This game helps first-graders learn how to compare and order numbers. It's one of many interactive sites listed on the SAILOn site. You can find the game at Birmingham Grid for Learning.
In 2001, Pasadena Independent School District brought computers and Internet access into its Texas classrooms for the first time. The teachers knew they could find education resources online, but didn't know what was out there.
The technology staff members didn't know either, but they decided to find out.
They wanted to come up with a way to share good websites with teachers — that's when they started the website SAILOn, which stands for Subject Area Interactive Lessons On-line.
“It was just a project more or less for our own district just to help our teachers with it," said Tom Deibel, an instructional specialist. "Then we found out that other districts in the area were kind of doing the same thing, so we said 'Why should each district reinvent the wheel?'”
Fast forward nine years: Now seven technology teams at districts in the Houston area work together to help teachers mix interactive online resources into their instruction. They save teachers time by searching for sites and organizing them by subject, grade level and state standard.
“A lot of different people from a lot of different places seem to be using our stuff,” Deibel said. "And even though it’s tied to the Texas Essential Knowledge and Skills, I mean, the same concepts are being taught everywhere.”

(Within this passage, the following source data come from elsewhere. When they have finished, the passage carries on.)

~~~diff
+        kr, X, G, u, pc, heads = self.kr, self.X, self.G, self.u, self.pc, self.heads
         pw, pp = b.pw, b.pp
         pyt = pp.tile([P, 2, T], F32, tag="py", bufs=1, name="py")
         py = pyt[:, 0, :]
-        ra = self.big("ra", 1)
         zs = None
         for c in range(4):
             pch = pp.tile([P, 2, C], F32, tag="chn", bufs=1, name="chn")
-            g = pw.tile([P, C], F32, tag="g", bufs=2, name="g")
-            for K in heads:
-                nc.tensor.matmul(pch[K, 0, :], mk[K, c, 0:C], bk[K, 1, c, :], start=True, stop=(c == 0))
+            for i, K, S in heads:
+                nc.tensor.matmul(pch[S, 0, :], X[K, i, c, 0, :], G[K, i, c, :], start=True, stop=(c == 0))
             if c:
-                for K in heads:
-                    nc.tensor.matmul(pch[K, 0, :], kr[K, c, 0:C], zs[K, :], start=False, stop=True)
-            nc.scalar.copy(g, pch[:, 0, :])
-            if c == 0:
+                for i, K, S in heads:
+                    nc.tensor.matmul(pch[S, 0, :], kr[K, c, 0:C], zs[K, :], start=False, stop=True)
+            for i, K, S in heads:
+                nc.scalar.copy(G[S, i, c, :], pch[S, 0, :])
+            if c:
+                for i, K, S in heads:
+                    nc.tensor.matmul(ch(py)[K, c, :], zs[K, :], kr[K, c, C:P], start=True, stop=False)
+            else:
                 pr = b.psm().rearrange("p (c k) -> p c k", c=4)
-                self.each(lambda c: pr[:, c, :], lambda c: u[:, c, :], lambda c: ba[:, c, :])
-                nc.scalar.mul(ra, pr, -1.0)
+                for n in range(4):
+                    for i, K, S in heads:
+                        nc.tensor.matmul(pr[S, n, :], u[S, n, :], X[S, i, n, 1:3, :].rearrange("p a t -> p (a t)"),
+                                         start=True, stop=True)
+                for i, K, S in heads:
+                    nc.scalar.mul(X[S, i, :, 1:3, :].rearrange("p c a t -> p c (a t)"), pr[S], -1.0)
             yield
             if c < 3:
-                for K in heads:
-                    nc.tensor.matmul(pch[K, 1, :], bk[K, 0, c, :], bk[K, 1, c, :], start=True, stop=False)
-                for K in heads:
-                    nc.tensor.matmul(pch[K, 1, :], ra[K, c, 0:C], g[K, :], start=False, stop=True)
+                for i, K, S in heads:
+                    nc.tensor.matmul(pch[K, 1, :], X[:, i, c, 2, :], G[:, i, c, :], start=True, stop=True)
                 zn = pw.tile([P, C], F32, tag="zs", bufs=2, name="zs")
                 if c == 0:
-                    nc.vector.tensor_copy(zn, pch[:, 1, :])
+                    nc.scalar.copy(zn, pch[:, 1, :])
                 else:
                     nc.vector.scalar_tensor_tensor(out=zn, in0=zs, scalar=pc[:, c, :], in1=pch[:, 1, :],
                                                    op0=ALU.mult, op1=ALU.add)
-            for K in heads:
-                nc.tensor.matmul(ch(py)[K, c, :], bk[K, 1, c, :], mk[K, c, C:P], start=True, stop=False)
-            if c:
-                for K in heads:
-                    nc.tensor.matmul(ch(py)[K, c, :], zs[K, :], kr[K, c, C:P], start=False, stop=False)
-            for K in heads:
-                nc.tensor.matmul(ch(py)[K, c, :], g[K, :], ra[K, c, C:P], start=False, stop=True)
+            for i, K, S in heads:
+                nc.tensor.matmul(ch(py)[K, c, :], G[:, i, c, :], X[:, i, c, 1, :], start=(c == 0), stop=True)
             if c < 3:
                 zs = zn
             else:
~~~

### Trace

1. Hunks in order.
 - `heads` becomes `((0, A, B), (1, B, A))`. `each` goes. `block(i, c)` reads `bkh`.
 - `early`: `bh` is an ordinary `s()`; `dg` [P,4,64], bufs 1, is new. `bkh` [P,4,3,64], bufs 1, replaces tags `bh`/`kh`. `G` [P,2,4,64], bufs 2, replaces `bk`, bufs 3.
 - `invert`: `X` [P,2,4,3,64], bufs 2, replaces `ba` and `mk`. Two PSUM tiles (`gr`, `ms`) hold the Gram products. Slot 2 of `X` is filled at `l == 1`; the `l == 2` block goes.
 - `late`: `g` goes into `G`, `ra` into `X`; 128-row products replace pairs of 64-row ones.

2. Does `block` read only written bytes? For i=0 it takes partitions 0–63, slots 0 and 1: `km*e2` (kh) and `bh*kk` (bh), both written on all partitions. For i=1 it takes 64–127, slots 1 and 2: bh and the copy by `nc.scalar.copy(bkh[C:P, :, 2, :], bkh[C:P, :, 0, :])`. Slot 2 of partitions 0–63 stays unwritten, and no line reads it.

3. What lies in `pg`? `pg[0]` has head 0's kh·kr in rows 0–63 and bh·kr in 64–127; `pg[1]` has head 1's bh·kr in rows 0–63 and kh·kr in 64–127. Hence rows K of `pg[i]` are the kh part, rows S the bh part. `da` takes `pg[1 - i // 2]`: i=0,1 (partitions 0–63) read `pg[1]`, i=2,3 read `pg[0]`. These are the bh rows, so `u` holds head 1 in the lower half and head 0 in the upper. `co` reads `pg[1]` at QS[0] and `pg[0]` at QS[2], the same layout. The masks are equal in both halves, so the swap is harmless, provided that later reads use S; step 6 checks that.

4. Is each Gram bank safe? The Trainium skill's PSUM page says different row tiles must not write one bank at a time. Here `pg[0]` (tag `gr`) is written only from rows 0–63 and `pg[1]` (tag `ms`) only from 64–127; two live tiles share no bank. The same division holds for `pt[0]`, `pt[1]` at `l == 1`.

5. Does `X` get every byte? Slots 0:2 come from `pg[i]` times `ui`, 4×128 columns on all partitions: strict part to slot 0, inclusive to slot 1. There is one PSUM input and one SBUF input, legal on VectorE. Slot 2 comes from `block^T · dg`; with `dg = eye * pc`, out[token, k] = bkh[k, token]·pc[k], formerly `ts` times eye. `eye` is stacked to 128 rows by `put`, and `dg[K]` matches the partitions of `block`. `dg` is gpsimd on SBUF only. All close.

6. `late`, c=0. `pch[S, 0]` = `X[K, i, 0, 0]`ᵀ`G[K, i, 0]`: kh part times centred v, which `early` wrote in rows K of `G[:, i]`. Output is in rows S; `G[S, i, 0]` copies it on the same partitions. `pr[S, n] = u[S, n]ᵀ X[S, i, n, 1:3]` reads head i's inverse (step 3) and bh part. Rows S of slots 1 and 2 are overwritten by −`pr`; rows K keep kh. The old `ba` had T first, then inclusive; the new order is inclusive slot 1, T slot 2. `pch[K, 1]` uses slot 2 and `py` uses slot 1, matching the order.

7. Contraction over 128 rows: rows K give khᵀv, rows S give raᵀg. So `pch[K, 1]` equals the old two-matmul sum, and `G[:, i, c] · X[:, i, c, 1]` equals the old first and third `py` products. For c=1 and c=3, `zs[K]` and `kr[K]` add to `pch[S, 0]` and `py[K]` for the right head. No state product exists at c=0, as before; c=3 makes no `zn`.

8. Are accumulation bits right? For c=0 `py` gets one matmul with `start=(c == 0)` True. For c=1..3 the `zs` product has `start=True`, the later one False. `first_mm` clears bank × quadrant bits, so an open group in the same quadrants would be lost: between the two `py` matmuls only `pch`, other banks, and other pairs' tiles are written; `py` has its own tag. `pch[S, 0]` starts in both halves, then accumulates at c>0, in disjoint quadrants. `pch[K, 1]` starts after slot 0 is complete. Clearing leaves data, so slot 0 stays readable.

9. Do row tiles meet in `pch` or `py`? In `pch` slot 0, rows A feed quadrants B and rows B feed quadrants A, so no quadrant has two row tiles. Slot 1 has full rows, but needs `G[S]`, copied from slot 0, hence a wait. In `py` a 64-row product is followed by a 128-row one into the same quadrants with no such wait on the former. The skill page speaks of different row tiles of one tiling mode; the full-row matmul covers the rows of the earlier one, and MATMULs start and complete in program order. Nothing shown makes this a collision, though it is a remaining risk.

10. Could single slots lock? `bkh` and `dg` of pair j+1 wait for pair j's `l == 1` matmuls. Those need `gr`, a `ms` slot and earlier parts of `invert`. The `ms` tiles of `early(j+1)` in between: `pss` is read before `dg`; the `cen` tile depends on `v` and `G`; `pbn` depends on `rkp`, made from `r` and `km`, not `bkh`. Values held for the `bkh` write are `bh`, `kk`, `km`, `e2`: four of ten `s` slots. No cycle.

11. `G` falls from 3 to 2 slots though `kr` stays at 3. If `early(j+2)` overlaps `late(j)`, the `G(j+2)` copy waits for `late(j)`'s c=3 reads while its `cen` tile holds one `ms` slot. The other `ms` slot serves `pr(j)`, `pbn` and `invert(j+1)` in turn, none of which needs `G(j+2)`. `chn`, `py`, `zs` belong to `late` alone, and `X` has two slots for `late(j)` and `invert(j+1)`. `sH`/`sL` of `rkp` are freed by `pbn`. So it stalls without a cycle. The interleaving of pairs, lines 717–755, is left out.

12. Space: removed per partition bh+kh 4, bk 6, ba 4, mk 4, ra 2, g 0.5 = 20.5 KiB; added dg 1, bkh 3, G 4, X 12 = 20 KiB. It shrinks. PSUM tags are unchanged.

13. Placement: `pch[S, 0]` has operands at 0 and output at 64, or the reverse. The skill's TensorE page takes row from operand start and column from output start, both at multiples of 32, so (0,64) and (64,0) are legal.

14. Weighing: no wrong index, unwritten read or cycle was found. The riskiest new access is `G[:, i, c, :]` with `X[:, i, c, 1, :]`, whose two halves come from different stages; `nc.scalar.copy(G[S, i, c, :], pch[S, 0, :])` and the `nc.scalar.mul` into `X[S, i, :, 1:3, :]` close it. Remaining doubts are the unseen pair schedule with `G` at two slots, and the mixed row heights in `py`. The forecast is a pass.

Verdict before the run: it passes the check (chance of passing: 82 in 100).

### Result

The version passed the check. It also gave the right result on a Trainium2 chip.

About four times a year, the district teams meet to discuss the sites they've found. Those teams come from Pasadena, Deer Park, Pearland, Dickinson, Brazosport, Clear Creek and Santa Fe independent school districts.
In Pearland Independent School District, the technology staff uses SAILOn during interactive whiteboard and slate training. Instead of learning the "busy" software program that comes with them right away, teachers can pull up an interactive site on their whiteboard and start teaching with it immediately, said Emily Bourgeois, a Pearland instructional technology coordinator who helped Deibel launch SAILOn.
If teachers have enough computers in their classrooms, they can split 30 kids into three or four groups. One can work independently on educational game sites, another can work with manipulatives on the floor, and a third one can listen to teacher instruction. This works particularly well in elementary classrooms where they do have stations.
“It gives the teacher another outlet in a sense, another method of getting her students involved while they’re still having fun,” Bourgeois said.
Teachers don't have time to search for fun, entertaining educational sites, and districts inherently don't have enough money to pay subscription fees for interactive sites. SAILOn saves them both time and money.
“This just does all of that preliminary work for them," Bourgeois said, "and it allows them to go directly to a spot and find something that they know or can pretty much anticipate works very well with the subject matter that they’re teaching, and so I think that helps them in the long-run.”